Ayrıca her Müslümanın halifeyi ve diğer yöneticileri
muhasebe etme hakkı vardır. Herkes; neşriyat, basın, radyo,
televizyon, faks ve diğer araçları kullanarak bu muhasebe
işini yapar ve İslâm açısından fikrini sunar. Böylece
halife ve diğer yöneticiler, Müslümanların değişik güçlerinden
korkmaya başlarlar. Bunlar ise Ümmet Meclisi, siyasî
hizipler, Mezalim Mahkemesi ve sair ümmetin fertleri, kuruluşları
ve seslerini duyurmak için kullandıkları araçlarıdır ki bütün
bunlar olunca, halife ve yöneticiler Allah’tan korkmazlarsa
böylelikle bunlardan korkacaklardır. Halbuki halife ve diğer
yöneticiler aslında her şeyden önce Allah’tan korkmalıdırlar.

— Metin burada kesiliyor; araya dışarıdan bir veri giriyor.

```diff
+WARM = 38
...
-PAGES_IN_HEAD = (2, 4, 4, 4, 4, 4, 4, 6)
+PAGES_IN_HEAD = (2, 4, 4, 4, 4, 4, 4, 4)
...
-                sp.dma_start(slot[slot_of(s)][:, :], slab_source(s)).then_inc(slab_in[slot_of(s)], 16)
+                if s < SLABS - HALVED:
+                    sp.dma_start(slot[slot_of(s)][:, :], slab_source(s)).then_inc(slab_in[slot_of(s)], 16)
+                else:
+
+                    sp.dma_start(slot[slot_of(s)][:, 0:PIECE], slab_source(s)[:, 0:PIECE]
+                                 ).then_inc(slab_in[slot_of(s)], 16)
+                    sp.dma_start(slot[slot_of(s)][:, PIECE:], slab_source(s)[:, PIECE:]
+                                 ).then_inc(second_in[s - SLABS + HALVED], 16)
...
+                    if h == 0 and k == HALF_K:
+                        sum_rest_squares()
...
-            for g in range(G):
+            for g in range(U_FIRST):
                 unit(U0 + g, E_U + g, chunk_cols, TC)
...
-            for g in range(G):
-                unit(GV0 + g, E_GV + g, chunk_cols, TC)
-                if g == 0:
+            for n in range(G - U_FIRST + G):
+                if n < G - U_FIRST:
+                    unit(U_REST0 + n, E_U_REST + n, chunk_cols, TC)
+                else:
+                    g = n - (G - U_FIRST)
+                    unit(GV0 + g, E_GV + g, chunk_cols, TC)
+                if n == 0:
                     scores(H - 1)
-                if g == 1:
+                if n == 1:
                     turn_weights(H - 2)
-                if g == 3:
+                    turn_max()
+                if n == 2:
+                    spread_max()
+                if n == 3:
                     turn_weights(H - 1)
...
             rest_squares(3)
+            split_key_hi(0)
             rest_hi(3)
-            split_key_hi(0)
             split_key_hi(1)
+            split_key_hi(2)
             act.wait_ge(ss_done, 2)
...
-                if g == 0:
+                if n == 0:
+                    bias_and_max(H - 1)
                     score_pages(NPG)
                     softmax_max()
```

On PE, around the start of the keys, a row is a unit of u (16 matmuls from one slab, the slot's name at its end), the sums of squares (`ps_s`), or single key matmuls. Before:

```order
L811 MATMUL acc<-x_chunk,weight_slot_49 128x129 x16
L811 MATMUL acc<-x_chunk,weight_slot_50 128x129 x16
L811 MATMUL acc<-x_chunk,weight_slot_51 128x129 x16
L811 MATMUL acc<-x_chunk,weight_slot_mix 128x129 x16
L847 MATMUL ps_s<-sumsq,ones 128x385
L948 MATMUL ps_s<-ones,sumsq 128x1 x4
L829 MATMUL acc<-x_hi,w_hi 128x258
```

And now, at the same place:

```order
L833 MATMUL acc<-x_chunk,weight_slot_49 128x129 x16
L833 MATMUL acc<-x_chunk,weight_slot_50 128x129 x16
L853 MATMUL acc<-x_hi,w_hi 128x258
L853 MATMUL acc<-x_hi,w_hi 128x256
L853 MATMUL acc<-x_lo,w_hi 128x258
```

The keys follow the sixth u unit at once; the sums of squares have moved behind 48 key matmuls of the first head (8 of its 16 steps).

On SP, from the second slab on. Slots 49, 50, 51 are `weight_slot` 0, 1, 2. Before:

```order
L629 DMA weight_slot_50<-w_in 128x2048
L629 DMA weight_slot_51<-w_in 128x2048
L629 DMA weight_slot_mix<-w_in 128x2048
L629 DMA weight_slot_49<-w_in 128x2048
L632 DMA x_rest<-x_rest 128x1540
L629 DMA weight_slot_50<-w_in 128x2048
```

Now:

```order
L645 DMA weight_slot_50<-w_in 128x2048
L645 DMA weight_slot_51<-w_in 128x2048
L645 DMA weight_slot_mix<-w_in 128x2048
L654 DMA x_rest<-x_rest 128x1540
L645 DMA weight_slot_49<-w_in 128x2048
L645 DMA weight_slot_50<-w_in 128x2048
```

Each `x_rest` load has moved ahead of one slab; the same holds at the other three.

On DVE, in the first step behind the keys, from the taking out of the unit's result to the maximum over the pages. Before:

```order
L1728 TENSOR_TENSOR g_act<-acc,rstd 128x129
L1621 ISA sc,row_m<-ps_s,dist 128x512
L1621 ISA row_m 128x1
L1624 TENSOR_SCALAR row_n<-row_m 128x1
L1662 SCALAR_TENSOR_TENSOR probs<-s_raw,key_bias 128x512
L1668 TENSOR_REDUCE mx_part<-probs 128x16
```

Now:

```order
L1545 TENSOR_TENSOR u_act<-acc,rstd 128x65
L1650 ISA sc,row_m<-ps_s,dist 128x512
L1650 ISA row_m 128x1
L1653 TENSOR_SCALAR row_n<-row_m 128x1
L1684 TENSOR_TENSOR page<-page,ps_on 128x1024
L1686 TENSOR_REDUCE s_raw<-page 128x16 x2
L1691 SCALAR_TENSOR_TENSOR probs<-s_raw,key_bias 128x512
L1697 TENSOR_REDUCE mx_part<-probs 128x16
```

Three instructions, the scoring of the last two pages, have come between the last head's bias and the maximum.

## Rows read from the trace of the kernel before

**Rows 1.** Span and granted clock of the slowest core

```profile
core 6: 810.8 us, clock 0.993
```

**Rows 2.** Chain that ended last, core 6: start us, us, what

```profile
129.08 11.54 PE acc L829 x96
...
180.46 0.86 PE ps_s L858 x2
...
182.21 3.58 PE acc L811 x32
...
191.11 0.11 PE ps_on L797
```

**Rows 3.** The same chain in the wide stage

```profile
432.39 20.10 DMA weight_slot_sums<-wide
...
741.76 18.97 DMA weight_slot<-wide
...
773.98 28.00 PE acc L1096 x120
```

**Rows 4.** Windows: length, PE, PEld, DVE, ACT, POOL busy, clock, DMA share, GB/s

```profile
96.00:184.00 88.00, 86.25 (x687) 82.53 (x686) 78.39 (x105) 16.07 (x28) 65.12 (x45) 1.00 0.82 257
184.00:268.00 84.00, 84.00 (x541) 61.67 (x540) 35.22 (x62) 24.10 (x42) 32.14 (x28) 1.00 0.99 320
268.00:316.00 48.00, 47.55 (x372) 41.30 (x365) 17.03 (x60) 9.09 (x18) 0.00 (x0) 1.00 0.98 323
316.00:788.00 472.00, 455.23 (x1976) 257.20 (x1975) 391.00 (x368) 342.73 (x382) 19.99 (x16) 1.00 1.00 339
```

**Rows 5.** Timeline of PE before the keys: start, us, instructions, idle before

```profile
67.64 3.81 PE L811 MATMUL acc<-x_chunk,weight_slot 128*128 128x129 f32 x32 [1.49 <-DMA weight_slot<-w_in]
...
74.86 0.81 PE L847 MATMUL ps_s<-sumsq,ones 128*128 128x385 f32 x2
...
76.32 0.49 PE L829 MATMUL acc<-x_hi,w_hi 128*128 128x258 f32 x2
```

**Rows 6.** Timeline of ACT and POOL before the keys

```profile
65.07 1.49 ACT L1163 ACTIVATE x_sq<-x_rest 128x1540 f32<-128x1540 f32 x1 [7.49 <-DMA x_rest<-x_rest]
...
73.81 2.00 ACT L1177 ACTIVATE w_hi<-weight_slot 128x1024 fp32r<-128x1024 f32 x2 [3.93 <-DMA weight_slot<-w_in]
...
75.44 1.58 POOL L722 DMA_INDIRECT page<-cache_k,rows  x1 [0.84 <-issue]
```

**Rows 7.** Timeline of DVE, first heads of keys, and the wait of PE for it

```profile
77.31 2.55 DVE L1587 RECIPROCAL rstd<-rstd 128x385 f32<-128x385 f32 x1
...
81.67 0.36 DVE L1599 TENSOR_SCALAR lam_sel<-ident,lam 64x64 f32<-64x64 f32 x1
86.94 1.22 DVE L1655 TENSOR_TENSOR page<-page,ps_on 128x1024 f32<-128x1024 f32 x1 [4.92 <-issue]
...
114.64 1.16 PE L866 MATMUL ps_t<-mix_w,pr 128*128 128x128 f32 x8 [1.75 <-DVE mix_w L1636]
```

Türkiye’ye bakacak olursak; durum tamamen bundan farklıdır.
Millî Güvenlik Kurulu kurulmuştur. Bu ise, ara sıra yöneticileri
çağırır ve uyarır ve kulaklarını çeker, onlara karar aldırır.
Bu kurul ise askerlerden müteşekkildir. Peki niçin bu kurul
mevcuttur?! Niye askerler yöneticilerden üstündür?! Niye
kimse bunu sormaz ve itiraz etmez?! Niçin hiç bir yönetim onu
ilga etmek için bir adım dahi atmaya cesaret etmez?! Türkiye’yi
kim bu hale getirdi?! Mustafa Kemal.. Peki neden?! Buna cevap
ise; çünkü bu adam, Müslüman halk üzerine kurduğu bu
cumhuriyet için korkuyor, halka güvenmiyor. Daha doğrusu
halktan korkuyor. Çünkü kendisi de bir asker idi. Bu sebeple
bu orduyu tesis edip cumhuriyetin koruyucusu olarak tayin etti.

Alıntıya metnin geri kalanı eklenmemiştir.